C'est une expérimentation que le recteur de Nantes tente de mettre en place dans l'académie, à la demande du ministère, sans aucune base réglementaire. Le jeune va devoir choisir un « champ professionnel », dans lequel il fera un peu de maintenance, un peu d'électricité, un peu de bricolage, un peu de ci et un peu de ça… des choses qui n'ont rien à voir les unes avec les autres. Au bout d'un an, il devra choisir son orientation. Et là, pendant deux ans il se formera à son métier. À l'issue de son bac pro, il n'aura eu que deux années de professionnalisation au lieu de trois. Et en deux ans, on n'en fait pas un professionnel. Quand il arrivera à 18 ans, il ne sera donc pas un professionnel et il devra faire un BTS. Cette formule, on la retrouve dans tous les textes ministériels avec ce qu'ils appellent la formation « bac-3 à bac +3 ». L'objectif n'est plus d'avoir des CAP et des bacs pro, mais des jeunes que tu prends au collège et que tu emmèneras jusqu'à la licence pro.

Le pendant du « bac-3, bac +3 », n’est-ce pas la surcharge des effectifs dans les classes, avec des publics très divers ?
Complètement et cela peut devenir ingérable pour les collègues. Je peux même te dire que le nombre de démissions de collègues est en train d'exploser. Nombre d'entre eux veulent retourner dans le secteur privé, car ils déchantent, tant au niveau des montants de leurs salaires que de leurs conditions de travail...

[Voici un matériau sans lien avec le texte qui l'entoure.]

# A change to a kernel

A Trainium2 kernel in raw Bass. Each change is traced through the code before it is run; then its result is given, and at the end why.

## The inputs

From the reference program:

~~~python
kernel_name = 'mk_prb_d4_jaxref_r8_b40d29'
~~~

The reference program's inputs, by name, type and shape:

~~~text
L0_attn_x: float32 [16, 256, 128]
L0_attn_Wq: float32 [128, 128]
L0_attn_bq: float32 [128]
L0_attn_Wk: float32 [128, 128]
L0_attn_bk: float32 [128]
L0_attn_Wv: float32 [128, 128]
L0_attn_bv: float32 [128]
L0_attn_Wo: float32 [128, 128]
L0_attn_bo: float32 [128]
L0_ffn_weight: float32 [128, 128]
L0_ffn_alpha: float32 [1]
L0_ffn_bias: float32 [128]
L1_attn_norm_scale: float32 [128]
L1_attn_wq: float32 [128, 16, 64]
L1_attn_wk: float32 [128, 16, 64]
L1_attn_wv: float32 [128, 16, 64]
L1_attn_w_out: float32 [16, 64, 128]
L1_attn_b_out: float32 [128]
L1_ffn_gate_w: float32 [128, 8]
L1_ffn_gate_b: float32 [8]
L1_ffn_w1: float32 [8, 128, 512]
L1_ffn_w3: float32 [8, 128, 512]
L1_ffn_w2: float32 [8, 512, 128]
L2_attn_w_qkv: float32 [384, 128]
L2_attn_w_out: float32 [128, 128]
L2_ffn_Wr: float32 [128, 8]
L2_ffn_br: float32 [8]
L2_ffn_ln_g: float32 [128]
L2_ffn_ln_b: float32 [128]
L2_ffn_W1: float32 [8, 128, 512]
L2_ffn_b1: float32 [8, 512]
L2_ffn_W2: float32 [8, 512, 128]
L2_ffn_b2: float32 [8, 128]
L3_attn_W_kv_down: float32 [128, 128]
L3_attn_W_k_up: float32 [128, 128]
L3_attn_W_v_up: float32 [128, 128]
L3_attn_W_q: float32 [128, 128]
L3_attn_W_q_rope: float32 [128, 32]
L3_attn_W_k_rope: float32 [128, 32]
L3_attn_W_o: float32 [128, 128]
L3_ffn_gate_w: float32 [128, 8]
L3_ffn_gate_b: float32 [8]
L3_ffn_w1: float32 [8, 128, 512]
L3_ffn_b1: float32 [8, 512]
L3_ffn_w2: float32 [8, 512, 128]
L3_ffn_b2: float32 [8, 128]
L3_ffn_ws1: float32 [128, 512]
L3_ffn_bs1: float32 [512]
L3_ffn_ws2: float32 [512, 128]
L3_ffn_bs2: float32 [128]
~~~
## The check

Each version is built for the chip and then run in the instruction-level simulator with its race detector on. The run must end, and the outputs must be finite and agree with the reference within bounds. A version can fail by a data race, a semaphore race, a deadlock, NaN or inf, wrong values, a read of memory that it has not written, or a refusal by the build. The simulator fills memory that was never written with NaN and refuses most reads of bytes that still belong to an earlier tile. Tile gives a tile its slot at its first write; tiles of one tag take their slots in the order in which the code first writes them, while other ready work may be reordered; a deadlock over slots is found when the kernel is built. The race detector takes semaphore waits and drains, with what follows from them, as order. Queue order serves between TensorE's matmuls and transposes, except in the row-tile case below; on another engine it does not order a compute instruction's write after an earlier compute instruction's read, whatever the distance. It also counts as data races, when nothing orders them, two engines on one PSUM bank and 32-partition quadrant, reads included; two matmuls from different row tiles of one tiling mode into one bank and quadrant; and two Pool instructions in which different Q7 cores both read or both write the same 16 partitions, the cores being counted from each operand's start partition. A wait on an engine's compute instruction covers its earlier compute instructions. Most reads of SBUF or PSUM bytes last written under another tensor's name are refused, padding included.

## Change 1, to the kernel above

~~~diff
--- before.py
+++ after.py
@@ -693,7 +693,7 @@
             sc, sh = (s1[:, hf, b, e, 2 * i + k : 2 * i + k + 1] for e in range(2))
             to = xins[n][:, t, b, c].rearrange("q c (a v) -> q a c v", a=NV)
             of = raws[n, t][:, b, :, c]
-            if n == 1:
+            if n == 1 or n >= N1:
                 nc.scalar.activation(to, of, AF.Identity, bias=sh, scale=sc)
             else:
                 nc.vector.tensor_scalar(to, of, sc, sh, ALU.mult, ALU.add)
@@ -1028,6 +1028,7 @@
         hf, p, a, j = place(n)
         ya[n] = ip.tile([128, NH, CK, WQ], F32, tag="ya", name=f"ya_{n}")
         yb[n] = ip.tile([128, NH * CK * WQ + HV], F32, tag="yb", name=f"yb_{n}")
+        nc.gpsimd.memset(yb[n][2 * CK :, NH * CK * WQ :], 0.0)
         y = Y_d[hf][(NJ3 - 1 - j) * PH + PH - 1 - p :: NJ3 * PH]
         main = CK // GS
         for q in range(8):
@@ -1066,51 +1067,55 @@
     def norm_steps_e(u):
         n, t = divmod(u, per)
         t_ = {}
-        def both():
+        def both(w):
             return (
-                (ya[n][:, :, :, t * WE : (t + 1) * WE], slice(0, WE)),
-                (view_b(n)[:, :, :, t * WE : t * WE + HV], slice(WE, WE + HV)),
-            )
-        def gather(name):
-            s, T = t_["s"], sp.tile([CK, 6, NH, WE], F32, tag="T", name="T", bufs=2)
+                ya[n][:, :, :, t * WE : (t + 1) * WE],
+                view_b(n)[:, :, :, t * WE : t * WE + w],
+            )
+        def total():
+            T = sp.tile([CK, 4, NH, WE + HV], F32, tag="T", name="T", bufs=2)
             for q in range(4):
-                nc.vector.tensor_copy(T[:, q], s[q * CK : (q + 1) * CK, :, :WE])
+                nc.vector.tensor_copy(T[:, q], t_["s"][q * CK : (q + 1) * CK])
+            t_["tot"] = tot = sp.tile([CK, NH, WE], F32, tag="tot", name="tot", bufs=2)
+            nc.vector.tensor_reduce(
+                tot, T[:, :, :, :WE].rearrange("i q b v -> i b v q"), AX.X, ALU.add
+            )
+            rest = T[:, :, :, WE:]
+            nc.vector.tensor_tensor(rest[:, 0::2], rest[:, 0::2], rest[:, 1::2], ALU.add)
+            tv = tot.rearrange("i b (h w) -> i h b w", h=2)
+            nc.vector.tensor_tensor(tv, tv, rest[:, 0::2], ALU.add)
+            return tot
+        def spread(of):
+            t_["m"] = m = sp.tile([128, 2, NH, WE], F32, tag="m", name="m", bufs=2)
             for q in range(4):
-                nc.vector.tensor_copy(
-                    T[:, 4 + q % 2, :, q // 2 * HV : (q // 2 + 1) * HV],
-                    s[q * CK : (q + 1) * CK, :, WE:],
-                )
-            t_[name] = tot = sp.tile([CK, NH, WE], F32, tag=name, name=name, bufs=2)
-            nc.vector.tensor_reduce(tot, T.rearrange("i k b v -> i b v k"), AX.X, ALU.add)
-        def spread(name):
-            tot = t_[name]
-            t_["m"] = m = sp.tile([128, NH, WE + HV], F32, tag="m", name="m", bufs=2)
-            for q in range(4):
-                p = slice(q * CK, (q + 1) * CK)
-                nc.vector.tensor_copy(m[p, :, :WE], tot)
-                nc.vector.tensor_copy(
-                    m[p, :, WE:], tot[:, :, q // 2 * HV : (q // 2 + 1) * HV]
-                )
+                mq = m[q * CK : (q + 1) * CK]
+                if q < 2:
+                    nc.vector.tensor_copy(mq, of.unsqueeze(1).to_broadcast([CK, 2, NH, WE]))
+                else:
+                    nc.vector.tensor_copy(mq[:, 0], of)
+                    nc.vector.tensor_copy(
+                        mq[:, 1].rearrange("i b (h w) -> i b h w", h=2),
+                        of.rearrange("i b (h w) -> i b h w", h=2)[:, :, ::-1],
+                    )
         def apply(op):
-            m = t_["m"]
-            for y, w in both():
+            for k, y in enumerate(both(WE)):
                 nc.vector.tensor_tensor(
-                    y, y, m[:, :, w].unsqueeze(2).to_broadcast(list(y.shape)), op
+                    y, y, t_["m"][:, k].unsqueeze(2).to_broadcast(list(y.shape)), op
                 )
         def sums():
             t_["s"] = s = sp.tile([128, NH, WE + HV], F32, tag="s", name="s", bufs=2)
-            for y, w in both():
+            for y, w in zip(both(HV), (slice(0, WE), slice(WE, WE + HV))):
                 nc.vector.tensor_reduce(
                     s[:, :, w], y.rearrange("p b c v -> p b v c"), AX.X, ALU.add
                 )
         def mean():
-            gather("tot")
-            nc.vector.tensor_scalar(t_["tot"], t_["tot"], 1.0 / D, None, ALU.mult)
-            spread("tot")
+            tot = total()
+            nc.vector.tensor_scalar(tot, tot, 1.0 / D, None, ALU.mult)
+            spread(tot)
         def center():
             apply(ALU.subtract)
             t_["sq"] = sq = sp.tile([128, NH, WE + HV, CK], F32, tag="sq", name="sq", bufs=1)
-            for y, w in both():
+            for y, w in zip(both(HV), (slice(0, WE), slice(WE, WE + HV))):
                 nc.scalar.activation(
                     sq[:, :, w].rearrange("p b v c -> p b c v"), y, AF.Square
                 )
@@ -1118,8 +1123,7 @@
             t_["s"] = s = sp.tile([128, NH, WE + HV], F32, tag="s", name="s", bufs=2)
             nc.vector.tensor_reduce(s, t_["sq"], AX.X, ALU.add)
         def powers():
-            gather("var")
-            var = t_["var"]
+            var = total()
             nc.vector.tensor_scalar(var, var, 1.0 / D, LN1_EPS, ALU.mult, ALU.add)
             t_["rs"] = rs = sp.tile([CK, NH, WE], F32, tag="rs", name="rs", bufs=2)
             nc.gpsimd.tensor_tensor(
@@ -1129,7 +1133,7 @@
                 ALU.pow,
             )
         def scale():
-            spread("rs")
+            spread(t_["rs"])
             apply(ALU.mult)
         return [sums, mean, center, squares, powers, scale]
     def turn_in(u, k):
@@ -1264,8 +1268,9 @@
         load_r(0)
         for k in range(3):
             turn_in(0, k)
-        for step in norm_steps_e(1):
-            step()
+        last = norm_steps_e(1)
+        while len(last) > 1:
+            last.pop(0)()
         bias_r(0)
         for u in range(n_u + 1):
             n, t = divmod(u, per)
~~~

Où en est l'expérimentation de la seconde indifférenciée dans l'académie ?
Pour l'instant, seul un établissement le met en place. Nous avons essayé de négocier, mais le rectorat et le chef d'établissement sont restés complètement sourds dans un premier temps. L'administration disait aux enseignants : « soit vous acceptez, soit nous fermons votre section ». C'est du chantage aux postes. Nous avons donc organisé le rapport de forces, dans un échange avec les adhérents du SNETAA de l’établissement. La situation a été très tendue. Il a fallu un mois pour parvenir à un compromis que nous aurions pu trouver tout de suite, car c'est notre proposition de départ qui a été retenue. Mais l’affaire est à suivre.

Peux-tu revenir sur la territorialisation de l'enseignement professionnel ?
La Région a une tutelle sur l’enseignement professionnel : elle a la main sur la carte des formations. Elle peut faire ouvrir ou mourir un lycée professionnel. Elle siège dans les conseils d'administration (CA). Dans le même temps, j'ai prévenu Madame Maurançais, 2ème Vice-présidente de la région Pays de la Loire en charge notamment de la formation professionnelle : il ne suffit pas de faire voter les mesures dans les CA, encore faut-il avoir des enseignants pour les mettre en œuvre. Et dans les LP, un collègue sur trois est au SNETAA. Par ailleurs, les camarades de la CGT, qui sont en deuxième position dans les LP, sont sur la même ligne que nous concernant l'apprentissage.

Peux-tu dire un mot sur le projet d'évaluation et PPCR, dont FO revendique le retrait ?
PPCR, c'est le « plus petit commun rémunérateur ». Ou comment enfler les enseignants pour qu'ils travaillent plus en les payant moins. Concernant l'évaluation, partout où le SNETAA sera fort, moins le chef d'établissement sera à l’aise avec l'évaluation. Tout est une question de rapports de force, en particulier dans les établissements. Les collègues d'ID-FO ont par ailleurs raison de dire que cette réforme va engendrer des situations très conflictuelles. Le SNETAA jouera en tout cas pleinement son rôle.